Exercise brief - Go through the data below and work out how many lines contain "first"; the answer is the number alone.

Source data
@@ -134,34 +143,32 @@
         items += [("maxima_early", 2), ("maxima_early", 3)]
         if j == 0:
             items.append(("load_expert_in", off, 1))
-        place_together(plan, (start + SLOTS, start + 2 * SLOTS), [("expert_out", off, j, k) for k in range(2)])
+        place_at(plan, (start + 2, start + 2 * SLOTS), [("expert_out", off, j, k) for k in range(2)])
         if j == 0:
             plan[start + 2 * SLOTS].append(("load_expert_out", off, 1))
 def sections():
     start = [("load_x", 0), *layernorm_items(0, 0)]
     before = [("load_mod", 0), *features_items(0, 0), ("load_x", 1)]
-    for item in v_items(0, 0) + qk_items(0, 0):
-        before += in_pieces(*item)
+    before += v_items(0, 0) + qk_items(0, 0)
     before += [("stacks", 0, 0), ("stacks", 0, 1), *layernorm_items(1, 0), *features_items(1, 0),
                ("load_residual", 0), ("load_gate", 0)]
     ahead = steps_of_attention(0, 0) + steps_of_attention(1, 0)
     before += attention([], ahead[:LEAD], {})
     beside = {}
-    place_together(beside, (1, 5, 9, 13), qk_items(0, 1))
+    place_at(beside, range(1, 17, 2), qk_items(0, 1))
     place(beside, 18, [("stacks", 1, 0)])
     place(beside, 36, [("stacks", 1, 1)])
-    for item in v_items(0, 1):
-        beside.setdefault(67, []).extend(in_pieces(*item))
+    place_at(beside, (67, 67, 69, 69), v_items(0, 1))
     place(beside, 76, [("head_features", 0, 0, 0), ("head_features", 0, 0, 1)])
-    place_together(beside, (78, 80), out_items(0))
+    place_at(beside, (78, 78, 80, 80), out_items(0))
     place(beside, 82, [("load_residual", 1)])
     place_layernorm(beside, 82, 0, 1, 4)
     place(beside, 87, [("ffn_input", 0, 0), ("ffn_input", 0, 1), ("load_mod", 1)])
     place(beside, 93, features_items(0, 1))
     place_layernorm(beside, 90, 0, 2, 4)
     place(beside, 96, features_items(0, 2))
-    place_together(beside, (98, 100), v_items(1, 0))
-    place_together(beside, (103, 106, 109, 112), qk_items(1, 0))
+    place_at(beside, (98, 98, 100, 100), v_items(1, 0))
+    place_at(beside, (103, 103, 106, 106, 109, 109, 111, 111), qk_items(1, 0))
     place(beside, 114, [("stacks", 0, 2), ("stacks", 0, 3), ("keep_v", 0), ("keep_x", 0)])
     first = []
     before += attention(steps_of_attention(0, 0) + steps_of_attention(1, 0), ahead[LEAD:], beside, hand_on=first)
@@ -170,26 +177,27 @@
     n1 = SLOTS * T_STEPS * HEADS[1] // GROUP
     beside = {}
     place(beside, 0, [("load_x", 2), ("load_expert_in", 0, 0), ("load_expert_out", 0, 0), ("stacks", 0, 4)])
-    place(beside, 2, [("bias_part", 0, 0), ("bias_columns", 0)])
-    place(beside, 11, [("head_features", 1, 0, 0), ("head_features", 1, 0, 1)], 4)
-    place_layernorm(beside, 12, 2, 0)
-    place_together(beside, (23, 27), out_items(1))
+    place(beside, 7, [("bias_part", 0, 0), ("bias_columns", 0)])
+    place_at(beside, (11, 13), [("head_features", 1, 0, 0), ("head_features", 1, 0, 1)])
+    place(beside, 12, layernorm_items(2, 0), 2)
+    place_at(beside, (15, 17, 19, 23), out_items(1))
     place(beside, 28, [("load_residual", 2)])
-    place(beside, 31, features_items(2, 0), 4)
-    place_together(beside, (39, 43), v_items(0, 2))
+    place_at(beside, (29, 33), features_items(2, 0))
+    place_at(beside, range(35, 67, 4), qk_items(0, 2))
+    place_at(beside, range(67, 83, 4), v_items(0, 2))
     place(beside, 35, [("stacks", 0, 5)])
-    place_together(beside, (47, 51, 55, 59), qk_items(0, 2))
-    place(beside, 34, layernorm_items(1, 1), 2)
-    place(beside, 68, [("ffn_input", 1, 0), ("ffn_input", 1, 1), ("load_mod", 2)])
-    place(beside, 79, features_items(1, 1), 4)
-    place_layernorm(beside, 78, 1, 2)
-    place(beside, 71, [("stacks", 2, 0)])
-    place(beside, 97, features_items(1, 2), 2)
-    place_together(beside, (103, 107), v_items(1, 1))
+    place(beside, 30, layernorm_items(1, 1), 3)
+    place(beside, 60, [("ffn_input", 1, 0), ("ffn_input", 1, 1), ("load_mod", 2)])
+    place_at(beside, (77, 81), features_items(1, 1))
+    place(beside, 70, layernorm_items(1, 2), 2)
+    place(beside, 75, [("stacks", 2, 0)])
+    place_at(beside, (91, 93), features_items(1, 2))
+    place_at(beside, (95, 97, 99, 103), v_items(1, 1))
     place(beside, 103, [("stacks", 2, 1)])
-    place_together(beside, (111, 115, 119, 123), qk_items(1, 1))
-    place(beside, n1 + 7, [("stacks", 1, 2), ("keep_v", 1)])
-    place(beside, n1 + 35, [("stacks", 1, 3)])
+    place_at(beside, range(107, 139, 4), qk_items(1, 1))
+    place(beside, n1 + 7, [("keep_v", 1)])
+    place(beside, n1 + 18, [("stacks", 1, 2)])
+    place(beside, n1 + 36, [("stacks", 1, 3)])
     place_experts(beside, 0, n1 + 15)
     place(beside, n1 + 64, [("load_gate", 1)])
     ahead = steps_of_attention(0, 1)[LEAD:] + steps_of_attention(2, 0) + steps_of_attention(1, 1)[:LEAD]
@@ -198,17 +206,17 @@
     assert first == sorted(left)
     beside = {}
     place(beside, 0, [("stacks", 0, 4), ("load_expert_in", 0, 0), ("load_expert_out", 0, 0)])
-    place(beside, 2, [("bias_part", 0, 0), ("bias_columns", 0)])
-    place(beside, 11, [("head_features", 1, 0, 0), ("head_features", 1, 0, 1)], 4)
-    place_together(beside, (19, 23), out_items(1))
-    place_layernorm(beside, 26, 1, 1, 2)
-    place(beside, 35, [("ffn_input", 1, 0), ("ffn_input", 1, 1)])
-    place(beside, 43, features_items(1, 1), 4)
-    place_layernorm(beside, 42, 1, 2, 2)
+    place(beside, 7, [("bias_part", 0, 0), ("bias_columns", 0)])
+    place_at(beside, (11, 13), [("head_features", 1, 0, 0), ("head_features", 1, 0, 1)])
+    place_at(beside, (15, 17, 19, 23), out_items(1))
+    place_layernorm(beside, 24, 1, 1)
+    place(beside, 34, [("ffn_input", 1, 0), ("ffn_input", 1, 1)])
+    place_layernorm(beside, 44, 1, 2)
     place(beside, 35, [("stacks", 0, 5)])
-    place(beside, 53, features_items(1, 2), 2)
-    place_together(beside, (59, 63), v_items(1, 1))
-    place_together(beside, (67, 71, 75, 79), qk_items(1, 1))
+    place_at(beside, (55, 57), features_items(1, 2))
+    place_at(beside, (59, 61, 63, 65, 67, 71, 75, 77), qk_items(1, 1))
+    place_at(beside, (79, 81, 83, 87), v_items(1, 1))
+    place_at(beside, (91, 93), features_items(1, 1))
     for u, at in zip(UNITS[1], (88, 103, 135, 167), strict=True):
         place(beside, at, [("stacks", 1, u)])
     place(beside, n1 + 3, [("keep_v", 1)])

Result of the exercise - 3